Memory Line: “TT, Tt = tall; tt = dwarf; F₂ ratio 3 tall : 1 dwarf.”
Exam Tip: For any one-trait cross with complete dominance, if parents are pure contrasting types, F₁ will all show the dominant trait and the F₂ phenotype ratio will be 3 : 1. Watch carefully whether question talks about phenotype or genotype.
Sex Determination
Sex determination means deciding whether the offspring will be male or female. In many organisms this is controlled by sex chromosomes.

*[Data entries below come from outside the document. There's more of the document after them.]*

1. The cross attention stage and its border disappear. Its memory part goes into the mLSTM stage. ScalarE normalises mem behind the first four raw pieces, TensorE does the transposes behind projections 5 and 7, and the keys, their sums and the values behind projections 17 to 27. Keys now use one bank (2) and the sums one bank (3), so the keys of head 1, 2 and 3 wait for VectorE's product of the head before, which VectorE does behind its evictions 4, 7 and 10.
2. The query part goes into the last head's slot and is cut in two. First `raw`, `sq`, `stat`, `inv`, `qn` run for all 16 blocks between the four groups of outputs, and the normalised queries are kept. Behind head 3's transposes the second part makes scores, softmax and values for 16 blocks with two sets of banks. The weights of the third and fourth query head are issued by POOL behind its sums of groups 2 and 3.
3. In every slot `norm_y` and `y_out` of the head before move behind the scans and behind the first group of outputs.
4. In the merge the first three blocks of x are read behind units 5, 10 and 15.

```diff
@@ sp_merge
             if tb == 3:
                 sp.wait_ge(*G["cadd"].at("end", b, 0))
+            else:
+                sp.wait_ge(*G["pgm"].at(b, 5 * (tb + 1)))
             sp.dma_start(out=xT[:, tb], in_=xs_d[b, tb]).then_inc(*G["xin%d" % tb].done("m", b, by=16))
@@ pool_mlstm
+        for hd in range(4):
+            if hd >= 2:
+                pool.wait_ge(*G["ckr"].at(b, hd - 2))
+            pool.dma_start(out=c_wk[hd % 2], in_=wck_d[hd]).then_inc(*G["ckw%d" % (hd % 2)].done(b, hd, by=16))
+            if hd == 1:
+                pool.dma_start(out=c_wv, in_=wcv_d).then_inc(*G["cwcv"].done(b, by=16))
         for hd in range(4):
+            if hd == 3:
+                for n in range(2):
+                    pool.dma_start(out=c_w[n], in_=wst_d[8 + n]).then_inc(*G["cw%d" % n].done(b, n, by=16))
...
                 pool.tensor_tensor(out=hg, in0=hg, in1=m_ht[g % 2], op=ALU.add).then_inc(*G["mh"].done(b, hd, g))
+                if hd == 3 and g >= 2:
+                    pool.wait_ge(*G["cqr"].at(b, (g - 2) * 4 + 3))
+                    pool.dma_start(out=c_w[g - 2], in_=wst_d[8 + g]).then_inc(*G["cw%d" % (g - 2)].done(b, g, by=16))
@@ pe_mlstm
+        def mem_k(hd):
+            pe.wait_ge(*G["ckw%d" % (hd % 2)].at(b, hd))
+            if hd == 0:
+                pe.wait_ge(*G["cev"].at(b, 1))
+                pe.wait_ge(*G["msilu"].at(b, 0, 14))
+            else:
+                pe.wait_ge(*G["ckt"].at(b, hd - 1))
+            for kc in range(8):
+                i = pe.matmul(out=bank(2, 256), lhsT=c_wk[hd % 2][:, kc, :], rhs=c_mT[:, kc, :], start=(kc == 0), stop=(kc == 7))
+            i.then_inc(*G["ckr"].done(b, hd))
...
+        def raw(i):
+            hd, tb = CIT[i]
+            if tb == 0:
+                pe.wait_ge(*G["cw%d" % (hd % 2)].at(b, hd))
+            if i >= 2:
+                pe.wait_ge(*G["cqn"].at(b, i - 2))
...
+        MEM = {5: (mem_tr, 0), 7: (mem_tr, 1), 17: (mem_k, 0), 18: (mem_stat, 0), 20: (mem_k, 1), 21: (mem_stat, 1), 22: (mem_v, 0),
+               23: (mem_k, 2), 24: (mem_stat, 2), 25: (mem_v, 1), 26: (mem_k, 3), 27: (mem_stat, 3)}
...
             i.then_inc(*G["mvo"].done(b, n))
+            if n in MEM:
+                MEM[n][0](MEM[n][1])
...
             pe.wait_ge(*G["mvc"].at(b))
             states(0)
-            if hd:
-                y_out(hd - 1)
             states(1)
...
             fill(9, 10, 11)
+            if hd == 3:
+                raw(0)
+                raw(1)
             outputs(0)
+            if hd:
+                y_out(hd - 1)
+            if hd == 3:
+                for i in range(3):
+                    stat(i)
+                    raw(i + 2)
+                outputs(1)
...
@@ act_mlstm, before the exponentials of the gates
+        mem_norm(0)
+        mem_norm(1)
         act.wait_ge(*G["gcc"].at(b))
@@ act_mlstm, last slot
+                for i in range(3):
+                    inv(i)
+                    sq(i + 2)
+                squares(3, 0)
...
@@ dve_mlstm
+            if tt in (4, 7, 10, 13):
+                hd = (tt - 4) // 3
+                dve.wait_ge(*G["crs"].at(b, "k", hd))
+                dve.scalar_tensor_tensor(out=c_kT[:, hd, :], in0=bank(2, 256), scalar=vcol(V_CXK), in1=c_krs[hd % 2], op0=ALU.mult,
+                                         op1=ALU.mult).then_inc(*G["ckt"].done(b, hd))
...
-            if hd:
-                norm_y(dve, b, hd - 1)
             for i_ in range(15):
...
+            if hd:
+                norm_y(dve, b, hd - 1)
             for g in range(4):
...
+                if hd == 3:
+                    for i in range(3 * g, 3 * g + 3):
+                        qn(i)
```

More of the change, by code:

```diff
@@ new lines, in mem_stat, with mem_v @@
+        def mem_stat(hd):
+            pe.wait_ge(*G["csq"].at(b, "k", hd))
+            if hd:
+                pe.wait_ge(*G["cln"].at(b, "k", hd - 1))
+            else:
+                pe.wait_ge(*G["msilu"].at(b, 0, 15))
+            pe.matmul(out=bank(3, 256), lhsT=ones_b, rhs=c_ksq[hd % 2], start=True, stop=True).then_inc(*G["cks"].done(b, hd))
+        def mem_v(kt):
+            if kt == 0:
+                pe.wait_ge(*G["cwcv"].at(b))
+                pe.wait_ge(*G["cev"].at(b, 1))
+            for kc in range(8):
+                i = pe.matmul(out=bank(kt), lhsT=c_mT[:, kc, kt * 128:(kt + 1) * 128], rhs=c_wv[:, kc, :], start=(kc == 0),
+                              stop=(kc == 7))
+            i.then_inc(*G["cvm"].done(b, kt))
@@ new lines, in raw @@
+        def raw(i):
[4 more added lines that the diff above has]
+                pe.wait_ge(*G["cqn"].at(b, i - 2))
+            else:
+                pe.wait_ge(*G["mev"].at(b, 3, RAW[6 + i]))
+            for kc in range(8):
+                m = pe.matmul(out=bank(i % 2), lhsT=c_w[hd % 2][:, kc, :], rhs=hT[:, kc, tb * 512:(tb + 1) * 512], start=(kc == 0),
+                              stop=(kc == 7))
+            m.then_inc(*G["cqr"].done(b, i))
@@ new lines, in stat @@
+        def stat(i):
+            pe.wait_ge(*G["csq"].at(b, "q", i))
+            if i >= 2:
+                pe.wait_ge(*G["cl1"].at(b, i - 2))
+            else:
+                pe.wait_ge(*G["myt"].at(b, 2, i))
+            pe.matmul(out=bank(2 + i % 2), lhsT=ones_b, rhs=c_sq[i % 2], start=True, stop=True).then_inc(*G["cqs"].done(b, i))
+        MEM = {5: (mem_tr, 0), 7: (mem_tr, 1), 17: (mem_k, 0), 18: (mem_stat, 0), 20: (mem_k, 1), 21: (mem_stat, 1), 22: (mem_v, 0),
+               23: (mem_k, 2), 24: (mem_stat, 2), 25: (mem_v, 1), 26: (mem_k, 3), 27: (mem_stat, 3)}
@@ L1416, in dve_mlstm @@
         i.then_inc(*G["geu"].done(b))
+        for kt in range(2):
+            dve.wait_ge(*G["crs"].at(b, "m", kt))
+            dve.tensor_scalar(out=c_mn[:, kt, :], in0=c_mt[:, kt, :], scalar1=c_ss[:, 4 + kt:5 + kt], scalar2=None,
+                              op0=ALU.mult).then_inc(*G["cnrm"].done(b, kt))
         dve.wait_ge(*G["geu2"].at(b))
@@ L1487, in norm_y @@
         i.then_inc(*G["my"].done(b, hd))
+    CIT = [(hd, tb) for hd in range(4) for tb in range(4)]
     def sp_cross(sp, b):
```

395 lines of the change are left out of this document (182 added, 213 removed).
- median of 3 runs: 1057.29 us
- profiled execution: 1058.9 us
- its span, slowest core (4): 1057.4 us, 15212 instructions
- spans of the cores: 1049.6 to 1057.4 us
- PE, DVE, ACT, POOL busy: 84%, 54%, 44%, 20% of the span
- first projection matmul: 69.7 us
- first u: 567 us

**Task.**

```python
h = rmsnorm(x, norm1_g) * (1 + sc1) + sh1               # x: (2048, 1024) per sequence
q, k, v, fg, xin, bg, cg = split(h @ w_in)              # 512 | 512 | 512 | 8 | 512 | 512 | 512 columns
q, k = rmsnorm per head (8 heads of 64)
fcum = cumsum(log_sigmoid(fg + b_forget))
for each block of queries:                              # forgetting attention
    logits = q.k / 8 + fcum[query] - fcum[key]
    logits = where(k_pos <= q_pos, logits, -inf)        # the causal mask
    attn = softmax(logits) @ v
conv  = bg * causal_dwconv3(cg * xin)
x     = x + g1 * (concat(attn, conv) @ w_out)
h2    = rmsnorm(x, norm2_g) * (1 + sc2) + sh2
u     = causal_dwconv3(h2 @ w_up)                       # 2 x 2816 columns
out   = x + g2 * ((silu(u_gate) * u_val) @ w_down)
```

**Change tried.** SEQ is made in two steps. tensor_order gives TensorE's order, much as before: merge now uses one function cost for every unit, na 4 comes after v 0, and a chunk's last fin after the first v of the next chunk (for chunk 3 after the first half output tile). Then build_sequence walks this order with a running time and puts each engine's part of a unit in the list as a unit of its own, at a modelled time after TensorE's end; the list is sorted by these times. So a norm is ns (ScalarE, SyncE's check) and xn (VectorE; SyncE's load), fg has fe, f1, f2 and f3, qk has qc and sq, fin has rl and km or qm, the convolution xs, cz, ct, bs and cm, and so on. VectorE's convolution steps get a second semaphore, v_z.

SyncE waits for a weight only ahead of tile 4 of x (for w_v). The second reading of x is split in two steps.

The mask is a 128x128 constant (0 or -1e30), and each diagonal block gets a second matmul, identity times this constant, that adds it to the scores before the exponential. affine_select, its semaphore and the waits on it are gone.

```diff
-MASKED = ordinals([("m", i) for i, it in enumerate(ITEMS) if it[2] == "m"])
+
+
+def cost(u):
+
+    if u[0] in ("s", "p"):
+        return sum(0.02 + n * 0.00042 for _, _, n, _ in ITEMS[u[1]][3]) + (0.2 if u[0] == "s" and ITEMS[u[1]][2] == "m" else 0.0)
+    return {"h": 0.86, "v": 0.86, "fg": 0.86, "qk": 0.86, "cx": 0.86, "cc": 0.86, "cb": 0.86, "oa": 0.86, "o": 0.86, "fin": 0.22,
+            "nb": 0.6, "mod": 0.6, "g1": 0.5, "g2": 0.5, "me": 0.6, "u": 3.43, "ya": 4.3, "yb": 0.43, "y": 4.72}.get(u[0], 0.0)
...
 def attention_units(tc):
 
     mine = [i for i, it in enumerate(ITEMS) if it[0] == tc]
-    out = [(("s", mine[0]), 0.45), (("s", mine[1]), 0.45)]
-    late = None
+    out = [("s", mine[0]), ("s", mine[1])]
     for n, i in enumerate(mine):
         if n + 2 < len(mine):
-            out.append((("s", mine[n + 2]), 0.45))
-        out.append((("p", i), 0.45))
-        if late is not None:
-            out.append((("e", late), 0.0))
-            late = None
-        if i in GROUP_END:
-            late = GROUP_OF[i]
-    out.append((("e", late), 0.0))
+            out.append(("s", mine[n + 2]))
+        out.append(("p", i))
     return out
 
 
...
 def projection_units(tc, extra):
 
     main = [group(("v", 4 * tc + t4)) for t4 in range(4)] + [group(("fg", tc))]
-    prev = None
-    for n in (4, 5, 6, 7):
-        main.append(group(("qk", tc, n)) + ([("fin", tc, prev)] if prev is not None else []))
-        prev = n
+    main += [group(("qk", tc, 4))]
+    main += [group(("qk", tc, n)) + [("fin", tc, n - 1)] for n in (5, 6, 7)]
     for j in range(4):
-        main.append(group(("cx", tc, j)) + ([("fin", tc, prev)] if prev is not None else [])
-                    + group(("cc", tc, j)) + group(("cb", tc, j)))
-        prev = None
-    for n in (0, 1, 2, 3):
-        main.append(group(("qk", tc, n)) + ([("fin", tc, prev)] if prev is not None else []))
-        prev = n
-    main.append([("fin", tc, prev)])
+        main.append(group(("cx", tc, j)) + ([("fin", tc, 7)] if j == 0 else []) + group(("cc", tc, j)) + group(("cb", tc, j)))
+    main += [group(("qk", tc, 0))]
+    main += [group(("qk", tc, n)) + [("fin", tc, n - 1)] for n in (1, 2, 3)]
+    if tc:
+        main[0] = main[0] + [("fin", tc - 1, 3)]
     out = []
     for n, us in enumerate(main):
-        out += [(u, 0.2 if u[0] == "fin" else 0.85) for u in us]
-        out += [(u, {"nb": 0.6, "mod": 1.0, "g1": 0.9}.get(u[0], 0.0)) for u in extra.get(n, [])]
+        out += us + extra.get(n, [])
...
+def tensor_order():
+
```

Sex determination in humans (XY system)
| Cell type | Chromosome set | Notes |
|---|---|---|
| Body cell of male | 44 autosomes + XY (46 chromosomes) | X and Y are sex chromosomes. |
| Body cell of female | 44 autosomes + XX (46 chromosomes) | Two X chromosomes. |
| Sperm | 22 autosomes + X or 22 autosomes + Y (23 total) | Half of sperms carry X, half carry Y. |
| Ovum | 22 autosomes + X (23 total) | All ova carry X only. |
How child’s sex is decided (simple explanation)
| Combination at fertilisation | Resulting child | Deciding gamete |
|---|---|---|
| X (ovum) + X (sperm) → XX | Female child | Sperm carrying X chromosome. |
| X (ovum) + Y (sperm) → XY | Male child | Sperm carrying Y chromosome. |
Thus, in humans the father’s sperm decides the sex of the child because sperm may carry either X or Y, while all eggs carry X only.
Other patterns (only for awareness at school level)
- Birds – opposite pattern: male is ZZ, female is ZW (here mother decides the sex).
- Some reptiles – temperature of the egg during early development can influence sex (environmental sex determination).
Social message linked to sex determination
- Sex of the child is decided naturally by chromosomes, not by behaviour or wishes of parents.
- It is scientifically wrong and socially unfair to blame mother for birth of girl child.
- Equal respect and opportunities should be given to both girls and boys.
Memory Line: “Mother gives X, father gives X or Y – so father’s sperm decides XX (girl) or XY (boy).”
Exam Tip: Typical questions ask: “Who determines the sex of the child?” or give options like XX, XY. Remember: XX = female, XY = male in humans, and the deciding gamete is the sperm.